Center staff member Natalie Shaak was quoted in an article about access to paid family leave programs for adoptive families. 

Natalie Shaak, who last year led a team from Drexel University's Center for Hunger-Free Communities on a brief that made the case for paid family leave, points out that many of those plans don't cover quite as many weeks for adoptive parents. "The reason why is because most paid family leave is done through disability-related insurances," Shaak says. "So it's more about the physical side of it. Even the amount of time that you can take is based on, 'Oh, did you have a vaginal birth or did you have a C-section?'"

For any parent — by birth or adoption — the benefits of paid leave go beyond simply bonding with their child. Research shows paid parental leave can reduce rates of smoking, alcohol consumption, intimate partner violence, and obesity.

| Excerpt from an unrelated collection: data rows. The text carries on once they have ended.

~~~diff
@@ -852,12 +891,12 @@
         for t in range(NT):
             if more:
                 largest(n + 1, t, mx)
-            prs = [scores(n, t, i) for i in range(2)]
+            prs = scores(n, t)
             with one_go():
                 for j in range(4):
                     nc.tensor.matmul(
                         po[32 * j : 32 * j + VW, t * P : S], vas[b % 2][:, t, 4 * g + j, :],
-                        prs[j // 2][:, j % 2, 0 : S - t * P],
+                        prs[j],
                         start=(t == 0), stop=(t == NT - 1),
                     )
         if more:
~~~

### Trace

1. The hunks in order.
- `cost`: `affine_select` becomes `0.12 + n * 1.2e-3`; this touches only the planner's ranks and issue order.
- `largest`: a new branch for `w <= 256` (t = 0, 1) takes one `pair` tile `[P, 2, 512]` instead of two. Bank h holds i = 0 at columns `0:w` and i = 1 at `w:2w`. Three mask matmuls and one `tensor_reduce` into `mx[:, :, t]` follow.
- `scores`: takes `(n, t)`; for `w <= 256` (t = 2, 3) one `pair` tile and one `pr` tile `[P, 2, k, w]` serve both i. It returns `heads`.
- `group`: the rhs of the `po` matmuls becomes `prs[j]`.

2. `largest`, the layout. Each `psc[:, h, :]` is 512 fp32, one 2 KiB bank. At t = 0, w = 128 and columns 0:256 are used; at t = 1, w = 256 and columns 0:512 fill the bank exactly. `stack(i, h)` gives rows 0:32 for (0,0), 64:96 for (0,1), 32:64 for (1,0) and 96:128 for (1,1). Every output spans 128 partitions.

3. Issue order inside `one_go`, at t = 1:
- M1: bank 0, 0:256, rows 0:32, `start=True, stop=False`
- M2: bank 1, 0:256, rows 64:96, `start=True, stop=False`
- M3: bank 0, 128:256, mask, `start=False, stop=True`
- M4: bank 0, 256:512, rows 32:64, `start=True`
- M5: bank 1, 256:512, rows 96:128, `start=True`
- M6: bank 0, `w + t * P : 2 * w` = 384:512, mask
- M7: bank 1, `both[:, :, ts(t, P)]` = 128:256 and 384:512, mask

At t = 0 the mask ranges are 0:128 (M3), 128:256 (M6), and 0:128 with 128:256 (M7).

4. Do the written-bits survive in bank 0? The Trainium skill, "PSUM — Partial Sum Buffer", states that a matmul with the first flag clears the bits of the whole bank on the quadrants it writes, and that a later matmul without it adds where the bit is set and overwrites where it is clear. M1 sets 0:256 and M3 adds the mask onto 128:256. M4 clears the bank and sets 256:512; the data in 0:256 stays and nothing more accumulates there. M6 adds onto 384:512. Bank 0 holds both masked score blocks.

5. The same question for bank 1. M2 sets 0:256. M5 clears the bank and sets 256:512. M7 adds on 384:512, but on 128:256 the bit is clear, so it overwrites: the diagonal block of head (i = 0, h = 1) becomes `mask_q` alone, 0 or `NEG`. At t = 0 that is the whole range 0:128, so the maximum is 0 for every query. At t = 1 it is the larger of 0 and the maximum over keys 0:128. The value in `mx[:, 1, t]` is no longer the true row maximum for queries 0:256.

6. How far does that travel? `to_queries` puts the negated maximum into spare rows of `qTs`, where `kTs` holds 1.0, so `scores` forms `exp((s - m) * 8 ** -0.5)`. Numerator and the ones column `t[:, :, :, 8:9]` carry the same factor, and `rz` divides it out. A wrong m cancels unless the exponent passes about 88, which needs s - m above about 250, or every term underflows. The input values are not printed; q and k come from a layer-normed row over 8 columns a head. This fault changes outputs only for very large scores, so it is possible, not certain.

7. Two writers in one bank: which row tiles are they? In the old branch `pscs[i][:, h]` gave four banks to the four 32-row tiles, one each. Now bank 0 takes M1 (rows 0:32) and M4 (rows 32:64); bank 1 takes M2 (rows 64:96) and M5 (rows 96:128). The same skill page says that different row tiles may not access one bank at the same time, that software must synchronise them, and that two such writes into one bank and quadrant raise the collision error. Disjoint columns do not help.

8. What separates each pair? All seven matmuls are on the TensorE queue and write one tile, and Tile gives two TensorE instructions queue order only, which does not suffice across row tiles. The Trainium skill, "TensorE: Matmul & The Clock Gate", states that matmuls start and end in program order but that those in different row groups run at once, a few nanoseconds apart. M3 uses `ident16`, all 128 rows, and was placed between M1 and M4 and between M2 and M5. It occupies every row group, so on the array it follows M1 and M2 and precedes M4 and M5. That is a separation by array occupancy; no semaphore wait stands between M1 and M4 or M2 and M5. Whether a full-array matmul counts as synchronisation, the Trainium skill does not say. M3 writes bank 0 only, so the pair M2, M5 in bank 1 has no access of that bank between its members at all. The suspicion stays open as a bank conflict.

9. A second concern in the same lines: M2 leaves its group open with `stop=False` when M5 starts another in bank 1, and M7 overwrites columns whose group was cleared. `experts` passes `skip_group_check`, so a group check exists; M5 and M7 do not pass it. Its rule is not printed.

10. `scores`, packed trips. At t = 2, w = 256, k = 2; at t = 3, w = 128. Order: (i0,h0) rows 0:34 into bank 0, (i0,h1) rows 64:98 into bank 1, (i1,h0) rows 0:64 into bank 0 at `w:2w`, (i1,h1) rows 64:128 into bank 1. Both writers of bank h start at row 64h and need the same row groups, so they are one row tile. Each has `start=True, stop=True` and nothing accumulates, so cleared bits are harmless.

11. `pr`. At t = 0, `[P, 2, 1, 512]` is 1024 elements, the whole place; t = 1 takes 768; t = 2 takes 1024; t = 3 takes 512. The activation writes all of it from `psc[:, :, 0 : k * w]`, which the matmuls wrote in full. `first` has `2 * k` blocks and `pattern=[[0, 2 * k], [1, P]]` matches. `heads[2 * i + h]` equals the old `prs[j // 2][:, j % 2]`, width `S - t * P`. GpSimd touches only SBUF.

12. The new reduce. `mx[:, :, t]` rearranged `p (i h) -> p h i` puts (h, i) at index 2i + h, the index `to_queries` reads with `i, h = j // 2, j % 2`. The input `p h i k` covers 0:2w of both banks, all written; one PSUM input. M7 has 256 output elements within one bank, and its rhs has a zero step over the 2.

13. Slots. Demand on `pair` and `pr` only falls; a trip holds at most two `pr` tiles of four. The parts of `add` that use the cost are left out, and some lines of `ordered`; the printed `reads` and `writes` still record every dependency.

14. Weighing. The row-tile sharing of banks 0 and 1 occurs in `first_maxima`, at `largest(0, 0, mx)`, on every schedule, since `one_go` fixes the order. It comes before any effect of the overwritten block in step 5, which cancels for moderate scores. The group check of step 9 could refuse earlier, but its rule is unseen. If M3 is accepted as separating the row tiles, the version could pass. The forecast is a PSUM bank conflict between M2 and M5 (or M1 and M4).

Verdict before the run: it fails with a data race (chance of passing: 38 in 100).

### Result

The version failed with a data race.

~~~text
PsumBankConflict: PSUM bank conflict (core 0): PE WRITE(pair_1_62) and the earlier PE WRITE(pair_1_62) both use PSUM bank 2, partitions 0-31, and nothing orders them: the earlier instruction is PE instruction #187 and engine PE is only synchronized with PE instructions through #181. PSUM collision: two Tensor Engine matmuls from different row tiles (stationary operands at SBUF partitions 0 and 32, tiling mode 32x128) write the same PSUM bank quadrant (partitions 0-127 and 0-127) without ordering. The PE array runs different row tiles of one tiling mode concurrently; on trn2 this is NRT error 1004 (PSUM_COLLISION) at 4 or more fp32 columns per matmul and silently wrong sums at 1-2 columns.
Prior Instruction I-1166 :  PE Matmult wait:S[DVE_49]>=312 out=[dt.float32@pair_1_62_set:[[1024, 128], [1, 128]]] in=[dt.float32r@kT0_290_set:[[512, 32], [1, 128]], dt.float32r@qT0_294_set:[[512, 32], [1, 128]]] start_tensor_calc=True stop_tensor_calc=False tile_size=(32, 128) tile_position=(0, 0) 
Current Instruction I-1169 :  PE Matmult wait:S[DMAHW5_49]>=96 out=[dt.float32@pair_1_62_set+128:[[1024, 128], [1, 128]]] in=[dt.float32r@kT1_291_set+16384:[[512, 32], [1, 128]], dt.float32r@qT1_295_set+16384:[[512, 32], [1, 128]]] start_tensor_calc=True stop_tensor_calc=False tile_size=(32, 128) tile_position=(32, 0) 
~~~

Some advocates, like Shaak, believe the best hope for paid leave policies lies in convincing corporations that it can boost their bottom line. Since 2018, businesses have been able to claim tax credits for offering paid leave to employees. There's also research to show it can increase morale and productivity, to the tune of nearly 7 percent greater profit per full-time equivalent employee. Then there's recruitment and retention to consider. A recent Deloitte study of 1,000 US workers showed 77 percent could be swayed to work for an employer based on their paid leave benefits.